# Homework Help: Kaon decay to a lepton and associated neutrino

1. Apr 19, 2012

### Ai52487963

1. The problem statement, all variables and given/known data

Draw the lowest-order Feynman diagram for the decay: $$K^+ \rightarrow l^+\nu_l$$

2. Relevant equations

Kaon structure is given as $$u\bar{s}$$

3. The attempt at a solution

So I know that you can get a lepton and an associated neutrino from a W decay, where the strange quark would flip over to a charm quark in the kaon. The question doesn't say there's a pion produced, though, only the lepton and neutrino. Is there an actual decay here that vaporizes the kaon completely into a lepton and neutrino without leaving the up quark just sitting around?

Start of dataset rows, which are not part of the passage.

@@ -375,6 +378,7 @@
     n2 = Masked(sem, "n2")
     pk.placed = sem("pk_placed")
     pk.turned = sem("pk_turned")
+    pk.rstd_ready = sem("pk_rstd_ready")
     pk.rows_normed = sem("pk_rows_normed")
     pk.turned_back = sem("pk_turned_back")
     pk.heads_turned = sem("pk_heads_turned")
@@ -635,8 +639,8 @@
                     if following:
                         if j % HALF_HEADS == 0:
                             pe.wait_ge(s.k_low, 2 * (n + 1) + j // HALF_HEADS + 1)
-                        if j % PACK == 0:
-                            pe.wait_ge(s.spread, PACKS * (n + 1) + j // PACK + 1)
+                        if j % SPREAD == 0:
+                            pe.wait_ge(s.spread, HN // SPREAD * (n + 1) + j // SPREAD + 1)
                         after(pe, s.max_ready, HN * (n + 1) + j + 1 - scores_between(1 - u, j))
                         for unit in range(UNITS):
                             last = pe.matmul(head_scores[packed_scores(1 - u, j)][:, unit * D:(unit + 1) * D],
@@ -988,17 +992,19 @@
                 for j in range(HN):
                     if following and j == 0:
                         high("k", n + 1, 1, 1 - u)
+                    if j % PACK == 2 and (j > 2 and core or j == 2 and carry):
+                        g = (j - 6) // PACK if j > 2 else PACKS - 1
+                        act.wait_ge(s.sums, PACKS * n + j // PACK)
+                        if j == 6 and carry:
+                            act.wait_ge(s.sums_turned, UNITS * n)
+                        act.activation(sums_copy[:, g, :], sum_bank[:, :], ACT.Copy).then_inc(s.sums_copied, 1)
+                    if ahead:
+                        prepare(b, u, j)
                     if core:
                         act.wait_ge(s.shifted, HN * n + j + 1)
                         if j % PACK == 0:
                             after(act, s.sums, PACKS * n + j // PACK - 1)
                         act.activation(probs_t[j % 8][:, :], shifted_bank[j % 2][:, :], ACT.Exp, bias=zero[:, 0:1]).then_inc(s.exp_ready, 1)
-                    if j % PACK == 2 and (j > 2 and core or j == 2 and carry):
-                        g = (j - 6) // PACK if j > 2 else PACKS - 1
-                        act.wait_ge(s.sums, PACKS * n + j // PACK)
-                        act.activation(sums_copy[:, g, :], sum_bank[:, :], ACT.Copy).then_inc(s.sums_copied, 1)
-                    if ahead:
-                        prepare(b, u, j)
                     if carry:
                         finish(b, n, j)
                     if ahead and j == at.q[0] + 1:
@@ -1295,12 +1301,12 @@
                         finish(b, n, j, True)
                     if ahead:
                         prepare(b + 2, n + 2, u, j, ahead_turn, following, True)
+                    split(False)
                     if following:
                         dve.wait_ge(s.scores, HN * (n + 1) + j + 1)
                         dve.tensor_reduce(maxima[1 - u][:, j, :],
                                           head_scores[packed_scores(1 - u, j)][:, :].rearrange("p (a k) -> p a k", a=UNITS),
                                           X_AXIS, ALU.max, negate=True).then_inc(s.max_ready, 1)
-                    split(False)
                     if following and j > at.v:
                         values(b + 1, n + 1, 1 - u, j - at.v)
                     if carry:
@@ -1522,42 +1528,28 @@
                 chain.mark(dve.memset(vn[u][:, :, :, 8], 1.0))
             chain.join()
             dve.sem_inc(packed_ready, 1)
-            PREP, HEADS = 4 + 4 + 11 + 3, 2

I drew a diagram (dunno how to represent in TeX) that shows a USbar going to a UCbar where the Sbar decays into a W+ which decays into a lepton and neutrino. Am I missing something? Does the UCbar go away or is it just ignored?

2. Apr 19, 2012

### Steely Dan

If such a decay exists, then something needs to happen to the quarks to produce virtual particles other than the lepton and neutrino, and those virtual particles need to be used up in the process of making the end state products so that they too don't appear at the end (since they're virtual, after all). So try finding a more complicated internal set of interactions that accomplishes this.

3. Apr 20, 2012

### fzero

The CKM matrix directly couples all up type quarks to all down type quarks (in particular u and s). There's no need to involve a charm quark.

4. Apr 20, 2012

### Ai52487963

I see. I was getting confused with a table I have as a reminder that: when you change particular flavor states (like from C to S or U to D) you emit a W+ and a W- for the reverse operation. I thought in order to go from like a U -> D, D -> C, C -> S you had to emit a W+ each time.

So the CKM matrix takes care of that?

5. Apr 20, 2012

### fzero

By couple I mean there is a W involved. But there are direct couplings $u\leftrightarrow d$, $u\leftrightarrow s$, $u\leftrightarrow b$, as well as the analogous couplings for the other up type quarks.

This is usually explained in terms of the weak eigenstates not being diagonal in the mass eigenstates. Let $u,c,t,d,s,b$ be the mass eigenstates. Then the weak eigenstates are $u,c,t,d',s',b'$. In terms of the CKM matrix $V_{ij}$, we can write

$$d' = V_{ud} d + V_{us} s + V_{ub}b.$$

The couplings to the W bosons are of the schematic form

$$\bar{u} W d' = V_{ud} \bar{u} W d + V_{us}\bar{u} W s + V_{ub}\bar{u} W b.$$

In particular, there will be a coupling between $u$ and $\bar{s}$ that depends on $V_{su}^*$.